I headed over to the rectory on Salem Street to lay all of this on Loren and see if I could enlist him in going around town and talking to people too. To get there from Larry’s the quickest route was down Main Street. On the corner of Main and Van Buren, there was a nineteenth-century brick building that had not been occupied for years. It had last been an art gallery, back in the old days when the chain stores were still going strong out in the strip malls and the only other commerce left down on Main Street was real estate offices. The art that the gallery had sold was embarrassing-pictures of covered bridges and other nostalgic scenes totally at odds with the reality of the time. Anyway, Brother Jobe was down there on Main and Van Buren this morning with a crew of New Faith men putting the finishing touches on a brand-new barbershop, of all things.
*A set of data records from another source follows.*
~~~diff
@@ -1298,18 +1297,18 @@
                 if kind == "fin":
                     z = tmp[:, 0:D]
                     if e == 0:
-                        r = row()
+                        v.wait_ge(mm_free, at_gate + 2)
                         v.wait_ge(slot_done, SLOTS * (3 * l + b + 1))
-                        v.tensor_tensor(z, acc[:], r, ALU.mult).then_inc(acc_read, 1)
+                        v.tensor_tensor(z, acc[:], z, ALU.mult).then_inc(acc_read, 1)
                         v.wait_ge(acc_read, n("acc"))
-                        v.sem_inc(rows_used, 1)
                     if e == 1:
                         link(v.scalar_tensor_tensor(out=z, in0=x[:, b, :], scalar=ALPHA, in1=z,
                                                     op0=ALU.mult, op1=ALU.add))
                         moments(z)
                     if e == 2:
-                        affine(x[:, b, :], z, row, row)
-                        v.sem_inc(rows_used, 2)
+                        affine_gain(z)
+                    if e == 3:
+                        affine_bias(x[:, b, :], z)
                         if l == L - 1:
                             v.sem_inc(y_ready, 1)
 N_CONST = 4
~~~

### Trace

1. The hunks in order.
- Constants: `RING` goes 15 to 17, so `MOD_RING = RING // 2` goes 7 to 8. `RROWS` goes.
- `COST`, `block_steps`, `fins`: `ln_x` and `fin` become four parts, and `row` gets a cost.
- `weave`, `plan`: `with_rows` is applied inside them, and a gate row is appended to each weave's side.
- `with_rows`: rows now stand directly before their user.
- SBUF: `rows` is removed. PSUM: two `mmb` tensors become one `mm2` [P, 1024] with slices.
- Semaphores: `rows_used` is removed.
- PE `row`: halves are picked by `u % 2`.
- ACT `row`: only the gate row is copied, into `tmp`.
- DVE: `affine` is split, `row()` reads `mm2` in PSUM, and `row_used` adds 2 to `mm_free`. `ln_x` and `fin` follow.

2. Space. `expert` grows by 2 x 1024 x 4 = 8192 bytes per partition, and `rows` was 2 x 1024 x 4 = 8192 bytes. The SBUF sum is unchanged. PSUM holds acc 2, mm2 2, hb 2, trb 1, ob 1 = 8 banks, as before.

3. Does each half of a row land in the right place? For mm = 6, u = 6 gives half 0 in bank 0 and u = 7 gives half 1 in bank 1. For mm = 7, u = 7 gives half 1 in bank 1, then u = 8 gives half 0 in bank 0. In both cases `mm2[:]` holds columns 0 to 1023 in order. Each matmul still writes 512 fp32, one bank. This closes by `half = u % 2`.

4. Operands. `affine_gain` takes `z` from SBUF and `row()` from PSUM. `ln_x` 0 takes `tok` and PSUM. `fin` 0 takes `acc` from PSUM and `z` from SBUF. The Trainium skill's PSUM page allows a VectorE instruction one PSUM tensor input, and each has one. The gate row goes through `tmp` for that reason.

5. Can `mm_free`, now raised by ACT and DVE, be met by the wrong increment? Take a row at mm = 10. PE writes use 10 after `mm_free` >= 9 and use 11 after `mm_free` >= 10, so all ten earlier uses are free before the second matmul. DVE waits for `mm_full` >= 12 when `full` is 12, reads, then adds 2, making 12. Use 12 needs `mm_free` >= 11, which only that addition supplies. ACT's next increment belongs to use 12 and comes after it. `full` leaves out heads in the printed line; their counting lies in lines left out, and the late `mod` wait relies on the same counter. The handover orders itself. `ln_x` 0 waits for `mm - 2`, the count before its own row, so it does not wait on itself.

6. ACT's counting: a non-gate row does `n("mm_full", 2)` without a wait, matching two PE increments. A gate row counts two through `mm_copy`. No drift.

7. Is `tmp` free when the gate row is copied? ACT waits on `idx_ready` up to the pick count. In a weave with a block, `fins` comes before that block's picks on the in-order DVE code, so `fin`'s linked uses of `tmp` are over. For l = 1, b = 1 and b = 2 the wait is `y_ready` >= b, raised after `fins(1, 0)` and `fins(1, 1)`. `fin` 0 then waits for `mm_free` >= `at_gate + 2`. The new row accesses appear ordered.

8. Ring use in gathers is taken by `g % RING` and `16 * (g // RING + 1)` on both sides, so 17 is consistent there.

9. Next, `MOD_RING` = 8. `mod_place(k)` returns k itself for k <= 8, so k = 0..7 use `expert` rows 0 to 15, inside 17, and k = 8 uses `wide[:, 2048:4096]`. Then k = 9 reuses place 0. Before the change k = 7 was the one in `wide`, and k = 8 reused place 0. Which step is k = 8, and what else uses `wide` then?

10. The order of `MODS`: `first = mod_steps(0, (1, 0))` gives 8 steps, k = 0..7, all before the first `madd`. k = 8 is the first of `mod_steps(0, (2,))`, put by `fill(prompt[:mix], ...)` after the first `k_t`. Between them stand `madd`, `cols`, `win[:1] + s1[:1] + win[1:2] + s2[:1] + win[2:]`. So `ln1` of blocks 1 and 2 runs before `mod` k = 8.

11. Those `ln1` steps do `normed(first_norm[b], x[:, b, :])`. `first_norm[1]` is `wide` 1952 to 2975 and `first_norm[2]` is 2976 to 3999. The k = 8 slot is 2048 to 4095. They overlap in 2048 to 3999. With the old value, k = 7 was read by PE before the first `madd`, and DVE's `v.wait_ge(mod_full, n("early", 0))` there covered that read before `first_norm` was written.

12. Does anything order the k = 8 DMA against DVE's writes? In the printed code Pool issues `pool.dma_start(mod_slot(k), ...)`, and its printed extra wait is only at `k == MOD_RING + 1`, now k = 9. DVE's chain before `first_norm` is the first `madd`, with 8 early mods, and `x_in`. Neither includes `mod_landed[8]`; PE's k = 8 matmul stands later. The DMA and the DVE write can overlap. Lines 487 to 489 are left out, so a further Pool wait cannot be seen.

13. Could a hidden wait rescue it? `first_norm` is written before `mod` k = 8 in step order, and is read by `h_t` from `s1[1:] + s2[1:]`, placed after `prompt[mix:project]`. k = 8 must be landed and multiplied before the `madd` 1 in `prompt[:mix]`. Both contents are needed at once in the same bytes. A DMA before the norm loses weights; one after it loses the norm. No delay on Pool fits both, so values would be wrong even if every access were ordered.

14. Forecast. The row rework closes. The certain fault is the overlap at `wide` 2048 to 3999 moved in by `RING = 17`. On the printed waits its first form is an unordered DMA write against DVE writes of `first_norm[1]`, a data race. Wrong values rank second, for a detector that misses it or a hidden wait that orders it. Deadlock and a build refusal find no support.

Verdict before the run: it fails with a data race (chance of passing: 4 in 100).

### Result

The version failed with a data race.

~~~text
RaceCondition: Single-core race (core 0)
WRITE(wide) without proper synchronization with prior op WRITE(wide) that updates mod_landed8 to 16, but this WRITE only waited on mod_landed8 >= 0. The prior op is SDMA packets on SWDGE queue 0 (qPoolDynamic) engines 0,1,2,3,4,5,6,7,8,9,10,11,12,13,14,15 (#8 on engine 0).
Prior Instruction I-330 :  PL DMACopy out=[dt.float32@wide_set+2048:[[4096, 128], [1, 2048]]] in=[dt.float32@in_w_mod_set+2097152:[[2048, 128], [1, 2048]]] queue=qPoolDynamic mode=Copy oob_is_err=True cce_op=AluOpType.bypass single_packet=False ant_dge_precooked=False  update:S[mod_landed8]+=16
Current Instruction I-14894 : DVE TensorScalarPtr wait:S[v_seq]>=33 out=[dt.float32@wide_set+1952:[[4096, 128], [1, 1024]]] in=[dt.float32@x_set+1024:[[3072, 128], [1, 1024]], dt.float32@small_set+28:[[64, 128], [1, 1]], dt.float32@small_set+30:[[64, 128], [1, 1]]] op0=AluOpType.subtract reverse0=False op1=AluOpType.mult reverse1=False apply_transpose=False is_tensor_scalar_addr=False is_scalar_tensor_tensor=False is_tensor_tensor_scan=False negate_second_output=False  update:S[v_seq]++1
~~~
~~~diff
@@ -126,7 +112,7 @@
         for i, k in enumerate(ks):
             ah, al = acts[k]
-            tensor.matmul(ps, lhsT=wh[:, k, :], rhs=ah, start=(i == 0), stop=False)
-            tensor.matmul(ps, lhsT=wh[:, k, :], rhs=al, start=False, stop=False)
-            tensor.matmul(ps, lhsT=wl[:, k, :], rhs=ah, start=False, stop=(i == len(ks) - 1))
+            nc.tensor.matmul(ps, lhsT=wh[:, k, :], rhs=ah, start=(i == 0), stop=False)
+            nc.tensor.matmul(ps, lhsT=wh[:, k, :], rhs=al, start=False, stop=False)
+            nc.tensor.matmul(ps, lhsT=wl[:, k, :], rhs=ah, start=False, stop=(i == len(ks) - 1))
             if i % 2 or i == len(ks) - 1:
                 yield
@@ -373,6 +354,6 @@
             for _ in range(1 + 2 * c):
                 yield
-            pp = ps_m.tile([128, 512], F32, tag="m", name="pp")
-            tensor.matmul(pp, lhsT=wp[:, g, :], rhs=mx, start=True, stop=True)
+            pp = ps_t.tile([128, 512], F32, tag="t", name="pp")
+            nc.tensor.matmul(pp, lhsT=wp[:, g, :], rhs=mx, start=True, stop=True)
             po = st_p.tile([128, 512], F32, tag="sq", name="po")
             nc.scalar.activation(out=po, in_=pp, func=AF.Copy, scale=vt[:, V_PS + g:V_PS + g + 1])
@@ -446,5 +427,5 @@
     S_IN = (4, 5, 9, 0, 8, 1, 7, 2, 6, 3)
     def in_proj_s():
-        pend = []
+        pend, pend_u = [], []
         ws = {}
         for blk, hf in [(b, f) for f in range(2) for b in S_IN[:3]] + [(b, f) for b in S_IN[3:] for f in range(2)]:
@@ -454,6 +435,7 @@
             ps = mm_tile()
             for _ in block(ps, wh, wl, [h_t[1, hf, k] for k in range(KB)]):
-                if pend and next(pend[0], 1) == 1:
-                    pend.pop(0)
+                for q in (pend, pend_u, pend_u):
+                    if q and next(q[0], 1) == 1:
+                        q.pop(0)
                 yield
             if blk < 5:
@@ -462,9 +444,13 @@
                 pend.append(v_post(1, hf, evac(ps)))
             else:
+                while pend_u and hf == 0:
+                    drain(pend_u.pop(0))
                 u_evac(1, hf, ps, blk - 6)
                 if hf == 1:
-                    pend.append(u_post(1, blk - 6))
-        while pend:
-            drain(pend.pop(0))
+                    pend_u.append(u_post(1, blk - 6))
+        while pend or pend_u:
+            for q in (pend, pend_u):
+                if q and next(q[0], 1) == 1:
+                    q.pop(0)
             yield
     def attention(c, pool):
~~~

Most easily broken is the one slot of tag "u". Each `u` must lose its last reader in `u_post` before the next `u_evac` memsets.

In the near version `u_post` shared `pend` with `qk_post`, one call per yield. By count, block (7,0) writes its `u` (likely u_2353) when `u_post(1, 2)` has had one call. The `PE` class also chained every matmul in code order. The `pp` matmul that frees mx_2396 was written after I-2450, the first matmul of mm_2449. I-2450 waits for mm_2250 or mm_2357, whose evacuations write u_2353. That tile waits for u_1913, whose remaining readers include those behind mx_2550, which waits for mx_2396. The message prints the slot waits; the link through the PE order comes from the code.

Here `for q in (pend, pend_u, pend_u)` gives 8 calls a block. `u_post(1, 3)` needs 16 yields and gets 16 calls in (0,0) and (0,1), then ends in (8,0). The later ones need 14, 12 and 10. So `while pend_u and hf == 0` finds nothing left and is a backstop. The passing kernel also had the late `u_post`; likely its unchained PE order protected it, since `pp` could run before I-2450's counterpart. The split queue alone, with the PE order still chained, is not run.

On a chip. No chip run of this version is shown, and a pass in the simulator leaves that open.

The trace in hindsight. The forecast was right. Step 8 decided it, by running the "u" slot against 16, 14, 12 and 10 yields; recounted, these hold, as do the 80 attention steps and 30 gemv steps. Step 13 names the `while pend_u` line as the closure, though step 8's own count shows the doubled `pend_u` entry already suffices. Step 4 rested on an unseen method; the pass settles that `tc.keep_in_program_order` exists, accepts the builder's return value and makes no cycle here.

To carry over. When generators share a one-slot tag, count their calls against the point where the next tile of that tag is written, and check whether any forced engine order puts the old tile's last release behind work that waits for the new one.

“Morning, Mr. Mayor,” Jobe said. “Heck of a fandango last night, huh?”

“Mr. Bullock can put on the dog, all right.”

“And very nice fiddling too, sir. How’s your old noggin today?”

“Not a hundred percent,” I said. “Yours?”

“Earlier on it felt like it was filled with weevils and hornets, but the good Lord has come through and blew them clean out and filled up the space with fresh air, sunshine, and love of fellow man.”

“That’s nice. I wish he’d do the same for me.”

“Try prayer. It works.”

“Maybe later. What’s going on here?”

“What’s it look like?”

“Looks like an old-fashioned barbershop.”

“It ain’t nothing old about it,” he said. “It’s the latest and most up-to-date.”

“I hope you’re not looking for a profit center here.”

“More like a public service.”

“You buy this building too?”

“Heck no. Renting it from Mr. Murray.”

“Does he own it?”

“Holds it in receivership, I believe.”

“That figures,” I said. “Most folks get their hair cut at home these days.”

“Well, that’s country, don’t you think? We aim to civilize them up. Get a town look going. Come on in. You can be our very first customer.”

We stepped inside. They had done a nice job of cleaning it up. Two brothers were still painting the wainscot. Another brother painted black lettering backward on the window up in the shop front: FREE SHAVES AND HAIRCUTS. A fourth was sweeping the hardwood floor. The room seemed especially large because so little was in it: one authentic barber chair, a sink, a counter, a few old bentwood chairs for the theoretical customers to wait in, and a mirror on the wall in front of the barber seat. He even had a motley assortment of old magazines on hand: National Geograpbics from the 1980s, a 1967 Life, a Popular Science with a cover story on-what else?-flying cars!